Tuesday, 18 November 2014

Richard Flanagan, The Narrow Road to the Deep North

As this was the winner of the Man Booker prize this year, I'm sure it'll be on many people's Christmas lists. Although, I've only just started to read my way through the shortlist, I'm not convinced this would have been the winner for me.

fiction, POW, Japanese, Death Railway, novel, book review, Man Booker Prize 2014, winner, Richard Flanagan, The Narrow Road to the Deep North, WWII, Dorriago Evans, hardback,

The Plot: The Burma Railway, also known as the Death Railway, was built by Japan during WWII using forced labour.
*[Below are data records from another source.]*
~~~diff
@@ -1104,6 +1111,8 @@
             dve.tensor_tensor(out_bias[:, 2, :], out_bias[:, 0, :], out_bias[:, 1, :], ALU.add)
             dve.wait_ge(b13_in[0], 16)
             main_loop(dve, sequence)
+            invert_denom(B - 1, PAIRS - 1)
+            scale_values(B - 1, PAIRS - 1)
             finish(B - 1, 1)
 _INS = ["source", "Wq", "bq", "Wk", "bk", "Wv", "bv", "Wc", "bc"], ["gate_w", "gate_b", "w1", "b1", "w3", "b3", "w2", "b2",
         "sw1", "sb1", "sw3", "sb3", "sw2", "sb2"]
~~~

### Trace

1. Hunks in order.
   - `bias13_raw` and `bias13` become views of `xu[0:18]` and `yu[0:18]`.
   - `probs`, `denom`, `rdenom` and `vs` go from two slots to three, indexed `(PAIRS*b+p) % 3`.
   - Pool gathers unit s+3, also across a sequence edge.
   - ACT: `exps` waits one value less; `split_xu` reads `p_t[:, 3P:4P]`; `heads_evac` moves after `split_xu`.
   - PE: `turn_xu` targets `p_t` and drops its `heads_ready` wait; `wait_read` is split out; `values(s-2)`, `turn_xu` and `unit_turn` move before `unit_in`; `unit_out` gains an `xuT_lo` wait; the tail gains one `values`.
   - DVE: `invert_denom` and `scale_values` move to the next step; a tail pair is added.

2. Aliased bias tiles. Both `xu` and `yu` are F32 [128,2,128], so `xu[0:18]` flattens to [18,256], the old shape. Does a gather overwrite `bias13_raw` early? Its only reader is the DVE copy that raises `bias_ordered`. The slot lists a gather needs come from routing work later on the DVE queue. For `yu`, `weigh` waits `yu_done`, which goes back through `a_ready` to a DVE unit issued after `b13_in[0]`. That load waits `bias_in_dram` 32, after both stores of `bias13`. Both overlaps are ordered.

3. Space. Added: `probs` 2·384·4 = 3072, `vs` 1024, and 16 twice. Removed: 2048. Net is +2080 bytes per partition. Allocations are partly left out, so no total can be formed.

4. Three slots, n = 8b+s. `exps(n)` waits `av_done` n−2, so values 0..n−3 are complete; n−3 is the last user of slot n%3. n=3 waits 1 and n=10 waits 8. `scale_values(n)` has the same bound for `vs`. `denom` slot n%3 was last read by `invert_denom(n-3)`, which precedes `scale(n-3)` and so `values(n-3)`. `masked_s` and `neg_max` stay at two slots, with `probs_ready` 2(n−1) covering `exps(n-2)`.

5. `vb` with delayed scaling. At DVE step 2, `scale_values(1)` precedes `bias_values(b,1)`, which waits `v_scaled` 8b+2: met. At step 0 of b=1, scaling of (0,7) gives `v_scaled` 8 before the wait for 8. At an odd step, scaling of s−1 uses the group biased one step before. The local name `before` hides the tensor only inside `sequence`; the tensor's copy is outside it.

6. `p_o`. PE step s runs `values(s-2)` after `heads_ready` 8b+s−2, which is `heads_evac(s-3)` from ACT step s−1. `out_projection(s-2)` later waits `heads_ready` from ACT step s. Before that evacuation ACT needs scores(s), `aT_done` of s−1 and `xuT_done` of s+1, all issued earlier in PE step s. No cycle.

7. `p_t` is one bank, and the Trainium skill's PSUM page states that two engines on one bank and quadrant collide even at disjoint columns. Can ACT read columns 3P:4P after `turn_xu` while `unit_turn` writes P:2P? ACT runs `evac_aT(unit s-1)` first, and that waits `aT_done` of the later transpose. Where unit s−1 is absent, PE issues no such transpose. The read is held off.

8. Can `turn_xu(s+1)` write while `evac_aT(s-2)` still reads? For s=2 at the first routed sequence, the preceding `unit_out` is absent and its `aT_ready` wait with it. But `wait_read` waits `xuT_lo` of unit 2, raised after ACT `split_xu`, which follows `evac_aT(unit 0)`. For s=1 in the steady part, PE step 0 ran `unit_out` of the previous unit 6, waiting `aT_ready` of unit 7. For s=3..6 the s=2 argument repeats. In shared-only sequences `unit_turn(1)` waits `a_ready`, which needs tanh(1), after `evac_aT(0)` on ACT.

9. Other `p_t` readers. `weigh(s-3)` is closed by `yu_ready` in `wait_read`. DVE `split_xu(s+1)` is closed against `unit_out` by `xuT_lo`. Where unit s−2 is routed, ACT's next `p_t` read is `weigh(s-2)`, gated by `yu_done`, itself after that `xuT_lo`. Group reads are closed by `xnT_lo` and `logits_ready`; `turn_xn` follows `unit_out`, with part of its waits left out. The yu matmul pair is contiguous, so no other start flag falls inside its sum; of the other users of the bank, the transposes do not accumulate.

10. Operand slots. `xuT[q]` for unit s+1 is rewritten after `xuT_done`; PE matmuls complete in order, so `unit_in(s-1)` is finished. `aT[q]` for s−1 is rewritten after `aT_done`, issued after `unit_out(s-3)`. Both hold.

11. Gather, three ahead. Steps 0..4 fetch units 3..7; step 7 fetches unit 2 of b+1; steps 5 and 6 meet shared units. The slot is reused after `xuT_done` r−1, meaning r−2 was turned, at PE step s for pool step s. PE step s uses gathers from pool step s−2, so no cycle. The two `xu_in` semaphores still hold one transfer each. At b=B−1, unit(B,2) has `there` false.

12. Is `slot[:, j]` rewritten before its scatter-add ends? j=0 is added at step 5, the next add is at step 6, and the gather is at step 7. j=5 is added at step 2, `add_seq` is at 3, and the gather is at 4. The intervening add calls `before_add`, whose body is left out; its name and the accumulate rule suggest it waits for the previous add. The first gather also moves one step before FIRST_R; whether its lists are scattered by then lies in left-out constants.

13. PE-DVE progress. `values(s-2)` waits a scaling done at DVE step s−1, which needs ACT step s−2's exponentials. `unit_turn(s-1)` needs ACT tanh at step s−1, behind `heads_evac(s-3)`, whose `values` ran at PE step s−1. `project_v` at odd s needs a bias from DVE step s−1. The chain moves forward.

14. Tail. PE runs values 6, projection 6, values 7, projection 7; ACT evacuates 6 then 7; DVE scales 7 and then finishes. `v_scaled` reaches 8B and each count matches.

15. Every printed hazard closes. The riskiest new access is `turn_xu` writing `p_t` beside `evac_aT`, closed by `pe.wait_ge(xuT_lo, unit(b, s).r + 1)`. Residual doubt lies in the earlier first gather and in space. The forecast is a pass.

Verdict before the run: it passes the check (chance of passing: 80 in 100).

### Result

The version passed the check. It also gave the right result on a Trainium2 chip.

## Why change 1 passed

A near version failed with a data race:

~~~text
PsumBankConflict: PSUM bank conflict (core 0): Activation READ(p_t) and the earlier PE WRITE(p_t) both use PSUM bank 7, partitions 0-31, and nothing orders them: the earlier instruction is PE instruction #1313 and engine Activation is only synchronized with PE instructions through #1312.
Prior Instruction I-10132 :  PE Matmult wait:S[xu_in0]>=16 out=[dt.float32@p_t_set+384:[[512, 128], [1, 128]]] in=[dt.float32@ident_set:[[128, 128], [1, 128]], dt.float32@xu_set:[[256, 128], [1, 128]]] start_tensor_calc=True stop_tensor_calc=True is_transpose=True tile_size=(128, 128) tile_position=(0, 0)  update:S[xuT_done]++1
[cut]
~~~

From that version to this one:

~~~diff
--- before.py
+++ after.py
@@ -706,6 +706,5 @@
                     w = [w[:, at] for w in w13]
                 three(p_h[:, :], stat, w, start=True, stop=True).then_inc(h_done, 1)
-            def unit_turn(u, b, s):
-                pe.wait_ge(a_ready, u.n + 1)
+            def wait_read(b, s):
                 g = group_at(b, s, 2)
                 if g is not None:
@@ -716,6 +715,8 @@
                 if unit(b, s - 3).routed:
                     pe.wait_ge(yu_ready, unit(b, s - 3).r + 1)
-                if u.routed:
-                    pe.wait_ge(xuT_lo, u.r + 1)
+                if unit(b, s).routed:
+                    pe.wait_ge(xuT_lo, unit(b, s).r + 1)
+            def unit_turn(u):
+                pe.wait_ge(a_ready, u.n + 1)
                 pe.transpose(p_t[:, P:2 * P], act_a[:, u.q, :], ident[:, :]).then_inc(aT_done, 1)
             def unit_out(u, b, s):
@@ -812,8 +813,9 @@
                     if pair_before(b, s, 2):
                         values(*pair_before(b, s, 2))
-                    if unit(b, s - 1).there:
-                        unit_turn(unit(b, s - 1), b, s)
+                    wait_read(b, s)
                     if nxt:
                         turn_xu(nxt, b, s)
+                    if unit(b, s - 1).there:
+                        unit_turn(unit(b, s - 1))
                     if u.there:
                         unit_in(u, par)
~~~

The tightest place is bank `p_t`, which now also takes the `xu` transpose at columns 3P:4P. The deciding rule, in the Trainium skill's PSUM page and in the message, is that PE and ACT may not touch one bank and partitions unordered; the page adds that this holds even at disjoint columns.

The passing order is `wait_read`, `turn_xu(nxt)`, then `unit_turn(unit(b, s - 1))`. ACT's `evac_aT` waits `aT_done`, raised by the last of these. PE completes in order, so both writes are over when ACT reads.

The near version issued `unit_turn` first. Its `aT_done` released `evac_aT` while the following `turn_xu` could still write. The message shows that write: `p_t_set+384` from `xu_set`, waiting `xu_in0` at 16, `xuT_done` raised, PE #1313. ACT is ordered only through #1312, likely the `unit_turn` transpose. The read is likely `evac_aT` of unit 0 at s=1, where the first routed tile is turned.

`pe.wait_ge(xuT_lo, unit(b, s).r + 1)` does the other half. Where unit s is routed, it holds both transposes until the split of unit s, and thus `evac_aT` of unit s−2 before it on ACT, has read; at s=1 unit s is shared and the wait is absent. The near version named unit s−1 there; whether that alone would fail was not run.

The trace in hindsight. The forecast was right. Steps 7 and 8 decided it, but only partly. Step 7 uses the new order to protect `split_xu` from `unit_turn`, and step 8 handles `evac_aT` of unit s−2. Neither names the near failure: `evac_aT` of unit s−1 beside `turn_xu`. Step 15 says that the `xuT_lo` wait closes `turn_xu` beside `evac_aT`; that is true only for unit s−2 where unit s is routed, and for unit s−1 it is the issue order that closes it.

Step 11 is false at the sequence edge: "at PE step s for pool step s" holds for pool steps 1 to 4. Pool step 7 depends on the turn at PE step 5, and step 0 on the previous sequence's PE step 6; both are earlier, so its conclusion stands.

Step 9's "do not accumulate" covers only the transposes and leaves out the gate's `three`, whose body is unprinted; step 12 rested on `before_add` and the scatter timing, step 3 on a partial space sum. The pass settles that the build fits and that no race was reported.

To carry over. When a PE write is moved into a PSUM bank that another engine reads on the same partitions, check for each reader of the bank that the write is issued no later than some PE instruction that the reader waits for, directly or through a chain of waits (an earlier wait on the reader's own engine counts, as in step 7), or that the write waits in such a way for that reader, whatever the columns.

Approximately 180,000 Asian civilians and 60,000 allied Prisoners of War worked on the railway. Hundreds of thousands of people died, due to starvation, and the brutal regime of the camps.

The Narrow Road to the Deep North is the account of a fictional Australian army doctor, Dorriago Evans, and his life before, during and after his experience on the Death Railway. Dorriago struggles to save the lives of the men under his care, as is forced by his captors to select the POWs to work on the railway each day. Throughout he is haunted by the memory of Amy, the wife of his uncle, who he had an affair with.
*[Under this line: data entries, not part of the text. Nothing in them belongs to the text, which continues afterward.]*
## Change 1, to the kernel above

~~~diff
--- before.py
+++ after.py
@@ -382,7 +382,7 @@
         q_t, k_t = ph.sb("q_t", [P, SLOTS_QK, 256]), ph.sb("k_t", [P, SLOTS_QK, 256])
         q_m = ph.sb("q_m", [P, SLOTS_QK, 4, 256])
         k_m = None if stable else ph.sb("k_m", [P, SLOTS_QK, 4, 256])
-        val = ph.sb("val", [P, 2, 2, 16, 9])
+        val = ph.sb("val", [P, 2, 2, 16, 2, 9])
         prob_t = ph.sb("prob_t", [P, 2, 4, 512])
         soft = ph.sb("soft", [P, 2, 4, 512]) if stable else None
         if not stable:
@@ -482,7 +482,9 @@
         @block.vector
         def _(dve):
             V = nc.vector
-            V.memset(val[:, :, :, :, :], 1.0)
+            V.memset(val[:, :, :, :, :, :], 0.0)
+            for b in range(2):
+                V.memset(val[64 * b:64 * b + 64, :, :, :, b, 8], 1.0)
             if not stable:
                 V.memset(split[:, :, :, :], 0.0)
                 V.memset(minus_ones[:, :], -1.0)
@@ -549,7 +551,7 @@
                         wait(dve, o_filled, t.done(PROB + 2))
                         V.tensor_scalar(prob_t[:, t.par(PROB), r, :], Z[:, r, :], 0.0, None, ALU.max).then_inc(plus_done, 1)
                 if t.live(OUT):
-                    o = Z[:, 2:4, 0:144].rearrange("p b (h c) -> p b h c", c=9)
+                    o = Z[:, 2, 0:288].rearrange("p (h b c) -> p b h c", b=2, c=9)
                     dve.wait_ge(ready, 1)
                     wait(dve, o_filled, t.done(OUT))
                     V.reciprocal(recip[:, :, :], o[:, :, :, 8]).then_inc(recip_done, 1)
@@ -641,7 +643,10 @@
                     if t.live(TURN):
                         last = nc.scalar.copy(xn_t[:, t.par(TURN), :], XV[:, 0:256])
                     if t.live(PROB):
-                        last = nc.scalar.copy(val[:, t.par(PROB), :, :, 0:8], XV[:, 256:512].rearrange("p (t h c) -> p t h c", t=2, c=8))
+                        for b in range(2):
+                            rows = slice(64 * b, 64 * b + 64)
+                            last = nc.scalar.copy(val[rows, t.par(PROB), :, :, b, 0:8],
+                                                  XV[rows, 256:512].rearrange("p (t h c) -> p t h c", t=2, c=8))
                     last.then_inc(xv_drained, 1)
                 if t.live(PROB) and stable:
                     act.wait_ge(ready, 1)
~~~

The novel is non-liner, showing the long reaching consequences of trauma, and the importance of happier memories in difficult circumstances.

Rating: 3.5/5
Full review after the jump:-

I read an interview with Richard Flanagan recently, and it is obvious that The Road to the Deep North is a very personal book for him. It was written in tribute to his father, who survived the horrors of the Japanese camps, soon after the the novel was completed, Flanagan's dad died. The book is important as it concerns a theatre of war that is often neglected, I can think of many books that reveal the tragedy of the Western Front, but few that tell of the atrocities that occurred in the Pacific.
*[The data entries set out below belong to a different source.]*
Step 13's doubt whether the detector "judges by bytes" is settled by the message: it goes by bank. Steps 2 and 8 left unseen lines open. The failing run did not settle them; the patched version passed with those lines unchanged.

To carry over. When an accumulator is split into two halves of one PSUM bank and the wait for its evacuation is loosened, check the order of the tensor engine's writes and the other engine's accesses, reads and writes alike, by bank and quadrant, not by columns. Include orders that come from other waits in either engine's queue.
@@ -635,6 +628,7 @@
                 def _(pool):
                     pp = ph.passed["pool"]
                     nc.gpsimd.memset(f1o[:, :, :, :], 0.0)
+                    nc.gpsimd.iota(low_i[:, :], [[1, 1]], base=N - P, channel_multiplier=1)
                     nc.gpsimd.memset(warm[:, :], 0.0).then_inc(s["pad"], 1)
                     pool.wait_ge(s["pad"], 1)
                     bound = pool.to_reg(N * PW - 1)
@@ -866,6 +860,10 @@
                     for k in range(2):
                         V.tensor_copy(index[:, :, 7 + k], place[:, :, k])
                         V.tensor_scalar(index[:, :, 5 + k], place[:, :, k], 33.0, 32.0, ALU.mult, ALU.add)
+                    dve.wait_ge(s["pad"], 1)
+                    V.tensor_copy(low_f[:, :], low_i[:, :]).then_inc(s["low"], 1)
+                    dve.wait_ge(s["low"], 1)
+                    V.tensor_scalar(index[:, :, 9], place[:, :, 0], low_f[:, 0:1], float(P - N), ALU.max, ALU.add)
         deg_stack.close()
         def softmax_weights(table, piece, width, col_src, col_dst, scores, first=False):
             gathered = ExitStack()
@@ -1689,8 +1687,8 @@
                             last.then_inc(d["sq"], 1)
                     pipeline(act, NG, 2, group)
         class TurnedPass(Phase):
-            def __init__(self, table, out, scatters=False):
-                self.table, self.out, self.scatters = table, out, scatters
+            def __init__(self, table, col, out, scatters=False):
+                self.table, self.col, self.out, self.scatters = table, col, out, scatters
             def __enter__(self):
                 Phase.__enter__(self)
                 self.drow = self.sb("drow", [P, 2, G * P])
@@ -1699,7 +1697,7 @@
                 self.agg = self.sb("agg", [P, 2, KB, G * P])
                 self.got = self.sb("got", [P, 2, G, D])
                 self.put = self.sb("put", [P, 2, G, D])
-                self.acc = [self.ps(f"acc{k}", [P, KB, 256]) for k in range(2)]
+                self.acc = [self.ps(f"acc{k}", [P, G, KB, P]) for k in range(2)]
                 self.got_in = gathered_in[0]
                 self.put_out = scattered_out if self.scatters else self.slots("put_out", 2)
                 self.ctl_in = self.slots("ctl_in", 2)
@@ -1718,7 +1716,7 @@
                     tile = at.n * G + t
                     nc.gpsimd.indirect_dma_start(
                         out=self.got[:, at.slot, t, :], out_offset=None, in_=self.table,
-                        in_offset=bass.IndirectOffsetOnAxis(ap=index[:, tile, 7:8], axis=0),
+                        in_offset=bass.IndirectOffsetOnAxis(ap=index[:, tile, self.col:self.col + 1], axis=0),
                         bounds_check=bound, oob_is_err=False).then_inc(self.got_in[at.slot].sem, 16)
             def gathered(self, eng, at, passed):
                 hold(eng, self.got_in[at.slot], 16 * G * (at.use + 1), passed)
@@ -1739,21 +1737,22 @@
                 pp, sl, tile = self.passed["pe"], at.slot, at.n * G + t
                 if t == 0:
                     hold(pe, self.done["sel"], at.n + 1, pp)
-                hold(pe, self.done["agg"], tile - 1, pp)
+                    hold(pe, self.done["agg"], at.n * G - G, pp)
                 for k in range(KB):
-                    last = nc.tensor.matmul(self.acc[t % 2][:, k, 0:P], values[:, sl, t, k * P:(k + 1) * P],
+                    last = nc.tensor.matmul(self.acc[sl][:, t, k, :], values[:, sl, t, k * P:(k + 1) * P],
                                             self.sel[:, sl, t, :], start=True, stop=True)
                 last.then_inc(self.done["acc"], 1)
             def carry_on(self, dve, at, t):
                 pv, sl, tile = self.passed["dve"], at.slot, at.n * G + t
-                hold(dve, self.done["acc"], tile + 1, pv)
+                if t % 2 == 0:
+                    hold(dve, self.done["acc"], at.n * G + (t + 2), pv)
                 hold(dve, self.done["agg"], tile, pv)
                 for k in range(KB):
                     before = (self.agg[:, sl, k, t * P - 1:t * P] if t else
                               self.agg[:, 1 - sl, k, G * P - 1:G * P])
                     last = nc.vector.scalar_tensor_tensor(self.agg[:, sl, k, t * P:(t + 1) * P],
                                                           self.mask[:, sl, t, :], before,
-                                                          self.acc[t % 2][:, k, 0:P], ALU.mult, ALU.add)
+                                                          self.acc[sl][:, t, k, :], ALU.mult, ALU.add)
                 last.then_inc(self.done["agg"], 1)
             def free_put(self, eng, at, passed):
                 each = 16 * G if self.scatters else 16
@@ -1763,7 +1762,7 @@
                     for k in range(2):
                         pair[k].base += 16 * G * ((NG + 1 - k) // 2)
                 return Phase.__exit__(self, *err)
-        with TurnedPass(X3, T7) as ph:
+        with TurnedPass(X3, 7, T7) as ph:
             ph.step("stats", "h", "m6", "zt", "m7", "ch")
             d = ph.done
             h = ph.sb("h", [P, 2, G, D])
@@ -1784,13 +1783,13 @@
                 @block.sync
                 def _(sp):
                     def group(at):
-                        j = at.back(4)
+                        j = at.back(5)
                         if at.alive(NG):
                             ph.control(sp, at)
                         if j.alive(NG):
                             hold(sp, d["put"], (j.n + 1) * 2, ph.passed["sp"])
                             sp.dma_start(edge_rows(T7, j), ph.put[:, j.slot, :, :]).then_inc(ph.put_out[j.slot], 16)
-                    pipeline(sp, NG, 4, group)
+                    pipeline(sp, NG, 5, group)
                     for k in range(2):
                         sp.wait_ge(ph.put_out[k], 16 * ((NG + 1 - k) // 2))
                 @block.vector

I knew of the Death Railway, but had not really reflected on the experiences of the POWs and civilians forced to build a railways across inhospitable jungle, before reading this novel. I was also unaware of the life vivisections and experiments that Japanese medical professionals performed on captured soldiers. These things were difficult to read, but I think it is important to beware and knowledge about history. By writing this book, and because of the widespread publicity it has received, Flanagan has undoubtedly brought this dark chapter of history to people's attention. It is also clearly a fitting memorial to Flanagan's late father, and something he should be incredibly proud of.
fiction, POW, Japanese, Death Railway, novel, book review, Man Booker Prize 2014, winner, Richard Flanagan, The Narrow Road to the Deep North, WWII, Dorriago Evans, hardback,

For me, the strongest part of the novel is the last section. The impact of their imprisonment obviously left the POWs with deep physiological scars. Often war novel focus on the events of warfare, and not the aftermath, which is only half the story. (For another good novel about post-war PTSD, see my review of The Yellow Birds). Personally, the most powerful part of The Narrow Road to the Deep North, was a small paragraph about Jimmy's dread that something would happen to his children if they didn't fold their clothes a certain way. His panic was a result of the serve beatings him and others experienced in the camps for minor infractions of camp rules. The incomprehension of children, illustrated how Jimmy was unable to make others understand his experiences and still ever-present fear. It is heartbreaking to think that the men who survived the camps, and never truly free of them.

The reason my review of this novel is not higher, is even though it is about an emotive subject, catalogues numerous brutalities and is a personally book for the author, is often I was unable to emotionally connect with the novel. Perhaps this was because Flanagan didn't want to mawkish, or exploitive of the POWs experience, but it left me feeling like I was removed from the events of the novel. It's difficult to explain but I was very aware of myself as a reader, sort of witnessing from the outside, I wasn't emotionally engaged. This meant that Dorriago, the POWs and the Japanese guards remained as characters, they didn't really come to life for me. I wasn't as emotionally manipulated or involved as I expected to be, though of course I was still shocked by the atrocities on the Death Railways. Plus, there are so huge coincidence in the novel, (I'm going to avoid spoilers) that made the story seem contrived, and made me feel even more disengaged.

The critic reception of The Narrow Road to the Deep North has been overwhelmingly positive, and it does have some merit. However, as I've said there is something about the novel that is almost academic and dry. Aside from a few brief moments, the novel is not half as powerful as I expected.